Find the line with "- The part on" in the entries below. Repeat it, every following line, and the line with "- What comes", exactly and with nothing added.

Data records
____
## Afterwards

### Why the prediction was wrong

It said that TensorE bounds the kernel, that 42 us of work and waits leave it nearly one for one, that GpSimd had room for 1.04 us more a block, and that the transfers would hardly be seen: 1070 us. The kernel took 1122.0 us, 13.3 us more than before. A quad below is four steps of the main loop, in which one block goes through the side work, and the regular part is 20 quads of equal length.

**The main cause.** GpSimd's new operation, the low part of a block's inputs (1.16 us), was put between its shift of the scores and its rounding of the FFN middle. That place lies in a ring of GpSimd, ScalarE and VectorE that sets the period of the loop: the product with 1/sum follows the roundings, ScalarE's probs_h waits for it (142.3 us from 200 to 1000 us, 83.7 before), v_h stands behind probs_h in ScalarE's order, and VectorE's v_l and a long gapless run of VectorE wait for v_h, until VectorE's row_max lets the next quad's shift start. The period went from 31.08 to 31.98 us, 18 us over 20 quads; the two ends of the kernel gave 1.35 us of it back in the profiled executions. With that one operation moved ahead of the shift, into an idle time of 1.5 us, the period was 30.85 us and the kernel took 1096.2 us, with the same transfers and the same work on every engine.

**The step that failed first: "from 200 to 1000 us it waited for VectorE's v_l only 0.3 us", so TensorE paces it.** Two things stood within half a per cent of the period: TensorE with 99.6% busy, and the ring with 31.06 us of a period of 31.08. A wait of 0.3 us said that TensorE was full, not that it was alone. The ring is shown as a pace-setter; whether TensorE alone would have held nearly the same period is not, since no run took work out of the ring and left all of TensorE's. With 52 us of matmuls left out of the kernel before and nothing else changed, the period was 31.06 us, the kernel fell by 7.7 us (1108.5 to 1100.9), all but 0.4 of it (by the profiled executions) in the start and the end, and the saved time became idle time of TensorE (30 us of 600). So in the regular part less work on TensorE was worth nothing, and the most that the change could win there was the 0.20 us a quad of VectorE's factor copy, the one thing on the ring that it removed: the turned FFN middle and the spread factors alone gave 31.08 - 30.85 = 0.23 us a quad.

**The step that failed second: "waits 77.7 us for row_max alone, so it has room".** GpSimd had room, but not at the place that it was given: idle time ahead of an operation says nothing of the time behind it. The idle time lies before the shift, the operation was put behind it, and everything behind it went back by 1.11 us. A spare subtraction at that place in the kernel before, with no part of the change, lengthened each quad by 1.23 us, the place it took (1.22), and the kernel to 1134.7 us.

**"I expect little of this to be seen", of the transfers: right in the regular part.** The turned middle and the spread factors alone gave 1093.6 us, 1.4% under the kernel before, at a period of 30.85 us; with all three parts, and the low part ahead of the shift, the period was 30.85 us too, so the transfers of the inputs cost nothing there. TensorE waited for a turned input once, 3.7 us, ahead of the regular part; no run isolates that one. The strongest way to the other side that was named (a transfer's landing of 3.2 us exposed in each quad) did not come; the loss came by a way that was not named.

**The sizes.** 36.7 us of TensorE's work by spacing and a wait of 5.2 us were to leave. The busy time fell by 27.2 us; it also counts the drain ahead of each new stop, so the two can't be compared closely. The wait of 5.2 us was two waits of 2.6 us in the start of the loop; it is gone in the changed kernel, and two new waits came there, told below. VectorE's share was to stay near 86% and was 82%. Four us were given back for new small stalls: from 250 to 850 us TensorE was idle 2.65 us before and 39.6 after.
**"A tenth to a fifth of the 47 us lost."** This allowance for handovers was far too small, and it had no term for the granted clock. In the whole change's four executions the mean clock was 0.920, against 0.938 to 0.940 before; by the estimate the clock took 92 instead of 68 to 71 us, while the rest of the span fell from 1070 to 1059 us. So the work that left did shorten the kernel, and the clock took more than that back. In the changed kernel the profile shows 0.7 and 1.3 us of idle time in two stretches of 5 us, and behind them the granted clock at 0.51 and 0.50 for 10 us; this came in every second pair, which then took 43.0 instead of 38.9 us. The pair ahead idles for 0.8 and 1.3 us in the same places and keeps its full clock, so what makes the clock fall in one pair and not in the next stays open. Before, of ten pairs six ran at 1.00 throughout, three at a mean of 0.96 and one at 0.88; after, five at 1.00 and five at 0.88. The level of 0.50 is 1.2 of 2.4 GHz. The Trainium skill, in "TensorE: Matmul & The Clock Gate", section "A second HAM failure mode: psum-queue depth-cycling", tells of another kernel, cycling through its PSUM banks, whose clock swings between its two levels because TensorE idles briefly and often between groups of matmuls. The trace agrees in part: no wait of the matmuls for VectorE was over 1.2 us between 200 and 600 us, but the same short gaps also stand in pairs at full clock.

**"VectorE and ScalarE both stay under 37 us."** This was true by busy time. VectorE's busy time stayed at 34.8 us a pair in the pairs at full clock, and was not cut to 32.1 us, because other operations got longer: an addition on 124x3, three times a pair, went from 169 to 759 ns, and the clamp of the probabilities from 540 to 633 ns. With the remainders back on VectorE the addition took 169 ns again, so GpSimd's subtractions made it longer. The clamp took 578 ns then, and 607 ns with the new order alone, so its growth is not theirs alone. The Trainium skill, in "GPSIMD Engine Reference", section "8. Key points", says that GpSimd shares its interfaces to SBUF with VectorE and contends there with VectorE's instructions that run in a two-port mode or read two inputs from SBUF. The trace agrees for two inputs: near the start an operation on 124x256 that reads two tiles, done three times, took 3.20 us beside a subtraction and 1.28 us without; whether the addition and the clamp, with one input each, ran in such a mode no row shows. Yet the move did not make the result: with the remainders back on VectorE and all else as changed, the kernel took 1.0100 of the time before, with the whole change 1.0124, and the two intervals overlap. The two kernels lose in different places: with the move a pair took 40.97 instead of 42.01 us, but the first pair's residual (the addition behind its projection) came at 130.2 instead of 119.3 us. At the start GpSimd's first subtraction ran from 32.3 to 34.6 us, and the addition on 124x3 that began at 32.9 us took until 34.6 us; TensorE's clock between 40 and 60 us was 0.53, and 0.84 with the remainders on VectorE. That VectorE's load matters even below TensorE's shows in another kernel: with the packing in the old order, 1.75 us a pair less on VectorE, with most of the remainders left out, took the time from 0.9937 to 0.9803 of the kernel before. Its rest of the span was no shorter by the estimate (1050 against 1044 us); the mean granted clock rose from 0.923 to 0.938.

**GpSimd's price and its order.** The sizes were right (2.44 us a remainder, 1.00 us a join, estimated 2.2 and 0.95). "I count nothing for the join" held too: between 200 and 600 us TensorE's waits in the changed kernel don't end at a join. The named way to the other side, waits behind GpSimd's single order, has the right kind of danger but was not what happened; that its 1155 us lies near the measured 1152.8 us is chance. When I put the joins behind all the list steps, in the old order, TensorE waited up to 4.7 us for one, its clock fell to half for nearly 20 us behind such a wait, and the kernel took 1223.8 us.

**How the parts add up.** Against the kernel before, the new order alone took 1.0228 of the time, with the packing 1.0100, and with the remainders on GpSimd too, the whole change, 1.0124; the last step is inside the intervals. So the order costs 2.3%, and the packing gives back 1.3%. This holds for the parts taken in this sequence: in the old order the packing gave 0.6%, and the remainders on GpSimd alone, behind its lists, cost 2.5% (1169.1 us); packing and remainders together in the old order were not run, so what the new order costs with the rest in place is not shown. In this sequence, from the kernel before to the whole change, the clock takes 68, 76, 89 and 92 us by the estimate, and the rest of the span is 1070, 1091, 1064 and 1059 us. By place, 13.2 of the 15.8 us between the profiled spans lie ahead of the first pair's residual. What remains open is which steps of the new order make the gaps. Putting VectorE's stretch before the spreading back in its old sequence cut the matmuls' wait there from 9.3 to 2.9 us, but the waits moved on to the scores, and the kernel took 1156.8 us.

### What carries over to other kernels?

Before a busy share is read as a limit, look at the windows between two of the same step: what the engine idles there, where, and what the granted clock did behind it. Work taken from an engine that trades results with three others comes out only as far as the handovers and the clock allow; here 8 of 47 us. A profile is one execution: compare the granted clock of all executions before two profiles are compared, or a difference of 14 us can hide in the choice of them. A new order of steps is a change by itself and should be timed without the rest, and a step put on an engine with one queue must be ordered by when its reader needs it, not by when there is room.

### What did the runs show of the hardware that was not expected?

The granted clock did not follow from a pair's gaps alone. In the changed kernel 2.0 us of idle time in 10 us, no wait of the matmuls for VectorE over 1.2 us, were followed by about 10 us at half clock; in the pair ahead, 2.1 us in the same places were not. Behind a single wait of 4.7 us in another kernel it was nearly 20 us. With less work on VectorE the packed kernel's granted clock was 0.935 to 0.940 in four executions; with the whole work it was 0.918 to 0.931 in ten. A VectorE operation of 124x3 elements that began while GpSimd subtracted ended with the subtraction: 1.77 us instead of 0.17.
____
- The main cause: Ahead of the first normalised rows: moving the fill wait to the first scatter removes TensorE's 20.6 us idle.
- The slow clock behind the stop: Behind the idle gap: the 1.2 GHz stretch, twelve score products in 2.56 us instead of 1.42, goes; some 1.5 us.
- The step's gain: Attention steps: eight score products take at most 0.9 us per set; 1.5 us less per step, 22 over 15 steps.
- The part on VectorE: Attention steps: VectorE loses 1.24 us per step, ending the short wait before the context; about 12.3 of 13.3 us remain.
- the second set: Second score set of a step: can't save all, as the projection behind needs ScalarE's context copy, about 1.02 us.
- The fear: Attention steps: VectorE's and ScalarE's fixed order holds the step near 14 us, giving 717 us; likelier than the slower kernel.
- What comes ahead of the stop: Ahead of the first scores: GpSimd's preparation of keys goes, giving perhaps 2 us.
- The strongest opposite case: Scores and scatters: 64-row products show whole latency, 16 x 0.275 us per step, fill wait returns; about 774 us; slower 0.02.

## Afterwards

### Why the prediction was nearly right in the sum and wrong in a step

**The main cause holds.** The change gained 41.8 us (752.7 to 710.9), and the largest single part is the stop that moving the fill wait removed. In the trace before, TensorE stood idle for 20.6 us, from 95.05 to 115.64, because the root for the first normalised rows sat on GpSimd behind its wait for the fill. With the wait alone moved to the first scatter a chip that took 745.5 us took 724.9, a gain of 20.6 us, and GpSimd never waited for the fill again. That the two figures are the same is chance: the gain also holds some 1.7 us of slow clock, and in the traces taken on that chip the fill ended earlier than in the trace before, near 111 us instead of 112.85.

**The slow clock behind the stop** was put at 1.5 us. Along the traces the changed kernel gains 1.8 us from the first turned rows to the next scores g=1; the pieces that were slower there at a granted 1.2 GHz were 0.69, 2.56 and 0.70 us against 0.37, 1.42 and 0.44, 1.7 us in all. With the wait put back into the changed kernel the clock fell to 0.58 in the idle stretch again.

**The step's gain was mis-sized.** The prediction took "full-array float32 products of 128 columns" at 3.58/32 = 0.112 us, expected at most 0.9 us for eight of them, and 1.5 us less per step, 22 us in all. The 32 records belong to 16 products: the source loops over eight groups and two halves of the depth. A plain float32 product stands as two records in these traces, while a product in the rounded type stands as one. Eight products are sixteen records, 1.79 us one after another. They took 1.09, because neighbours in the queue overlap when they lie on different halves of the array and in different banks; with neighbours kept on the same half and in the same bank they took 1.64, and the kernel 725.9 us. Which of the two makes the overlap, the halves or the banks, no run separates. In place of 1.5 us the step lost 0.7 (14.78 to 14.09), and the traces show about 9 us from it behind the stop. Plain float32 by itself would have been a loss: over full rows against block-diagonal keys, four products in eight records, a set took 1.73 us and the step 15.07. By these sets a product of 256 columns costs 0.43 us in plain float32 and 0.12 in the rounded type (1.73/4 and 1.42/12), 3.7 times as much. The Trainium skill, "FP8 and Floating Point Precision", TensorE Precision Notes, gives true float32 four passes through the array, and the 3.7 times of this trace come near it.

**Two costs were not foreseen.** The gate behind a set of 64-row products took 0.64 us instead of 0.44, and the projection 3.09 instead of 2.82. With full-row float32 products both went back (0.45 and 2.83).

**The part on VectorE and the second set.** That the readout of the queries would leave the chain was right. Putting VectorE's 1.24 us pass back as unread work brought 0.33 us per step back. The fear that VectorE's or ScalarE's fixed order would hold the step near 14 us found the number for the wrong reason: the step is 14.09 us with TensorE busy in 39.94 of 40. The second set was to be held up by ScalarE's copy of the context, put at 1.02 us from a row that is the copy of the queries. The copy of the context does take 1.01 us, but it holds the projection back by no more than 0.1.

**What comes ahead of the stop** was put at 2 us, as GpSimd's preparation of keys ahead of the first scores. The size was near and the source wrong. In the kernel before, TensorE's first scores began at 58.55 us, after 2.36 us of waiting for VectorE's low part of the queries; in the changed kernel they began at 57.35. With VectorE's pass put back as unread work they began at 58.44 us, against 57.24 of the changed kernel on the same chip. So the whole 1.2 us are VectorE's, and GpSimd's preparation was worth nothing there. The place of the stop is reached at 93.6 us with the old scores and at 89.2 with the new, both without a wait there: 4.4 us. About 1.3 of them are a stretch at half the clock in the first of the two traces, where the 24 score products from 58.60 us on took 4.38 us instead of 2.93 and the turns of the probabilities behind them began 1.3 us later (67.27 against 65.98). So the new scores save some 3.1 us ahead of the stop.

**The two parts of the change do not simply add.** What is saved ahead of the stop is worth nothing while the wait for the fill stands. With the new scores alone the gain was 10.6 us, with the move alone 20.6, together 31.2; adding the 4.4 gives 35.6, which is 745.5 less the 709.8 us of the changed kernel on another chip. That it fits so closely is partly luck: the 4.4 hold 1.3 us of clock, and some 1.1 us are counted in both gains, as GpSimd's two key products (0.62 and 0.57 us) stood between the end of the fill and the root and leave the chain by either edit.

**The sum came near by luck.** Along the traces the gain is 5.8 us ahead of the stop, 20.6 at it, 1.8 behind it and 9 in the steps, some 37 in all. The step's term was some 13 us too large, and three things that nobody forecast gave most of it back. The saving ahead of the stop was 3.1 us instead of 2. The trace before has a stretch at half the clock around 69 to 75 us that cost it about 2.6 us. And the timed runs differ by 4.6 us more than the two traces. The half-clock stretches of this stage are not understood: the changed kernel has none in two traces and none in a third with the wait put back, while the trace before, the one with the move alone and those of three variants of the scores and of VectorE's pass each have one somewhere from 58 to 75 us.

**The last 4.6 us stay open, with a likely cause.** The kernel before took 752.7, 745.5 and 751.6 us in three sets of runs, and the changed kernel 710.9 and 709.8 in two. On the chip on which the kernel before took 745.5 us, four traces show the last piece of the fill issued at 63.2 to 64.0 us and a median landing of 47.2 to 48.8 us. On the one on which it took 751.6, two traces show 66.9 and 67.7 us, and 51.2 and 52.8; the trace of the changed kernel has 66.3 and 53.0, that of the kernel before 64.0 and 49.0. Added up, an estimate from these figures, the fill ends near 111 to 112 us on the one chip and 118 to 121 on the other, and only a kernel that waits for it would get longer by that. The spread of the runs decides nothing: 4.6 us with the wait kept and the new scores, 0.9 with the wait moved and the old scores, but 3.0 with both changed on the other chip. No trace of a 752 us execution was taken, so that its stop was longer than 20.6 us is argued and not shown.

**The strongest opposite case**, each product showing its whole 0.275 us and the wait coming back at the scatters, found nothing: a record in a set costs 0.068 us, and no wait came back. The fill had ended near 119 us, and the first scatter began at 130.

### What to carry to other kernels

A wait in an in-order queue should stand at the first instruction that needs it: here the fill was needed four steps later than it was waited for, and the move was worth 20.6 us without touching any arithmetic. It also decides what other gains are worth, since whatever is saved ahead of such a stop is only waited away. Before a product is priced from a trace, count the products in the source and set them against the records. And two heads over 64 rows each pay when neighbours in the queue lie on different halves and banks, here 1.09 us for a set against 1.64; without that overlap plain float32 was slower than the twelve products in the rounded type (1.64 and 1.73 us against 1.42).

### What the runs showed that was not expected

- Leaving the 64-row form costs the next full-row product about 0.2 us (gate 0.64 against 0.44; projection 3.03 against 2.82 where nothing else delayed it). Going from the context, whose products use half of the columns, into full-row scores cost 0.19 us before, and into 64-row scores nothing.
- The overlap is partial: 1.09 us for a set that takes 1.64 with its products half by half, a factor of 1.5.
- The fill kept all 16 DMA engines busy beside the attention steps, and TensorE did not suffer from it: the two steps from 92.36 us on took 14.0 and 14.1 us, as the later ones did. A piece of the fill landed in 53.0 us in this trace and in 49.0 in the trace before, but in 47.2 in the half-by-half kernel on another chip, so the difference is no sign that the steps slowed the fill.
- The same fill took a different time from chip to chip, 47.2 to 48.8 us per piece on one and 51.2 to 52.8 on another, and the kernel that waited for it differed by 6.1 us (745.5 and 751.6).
____
# ANSWER SPACE:
- The part on VectorE: Attention steps: VectorE loses 1.24 us per step, ending the short wait before the context; about 12.3 of 13.3 us remain.
- the second set: Second score set of a step: can't save all, as the projection behind needs ScalarE's context copy, about 1.02 us.
- The fear: Attention steps: VectorE's and ScalarE's fixed order holds the step near 14 us, giving 717 us; likelier than the slower kernel.
- What comes ahead of the stop: Ahead of the first scores: GpSimd's preparation of keys goes, giving perhaps 2 us.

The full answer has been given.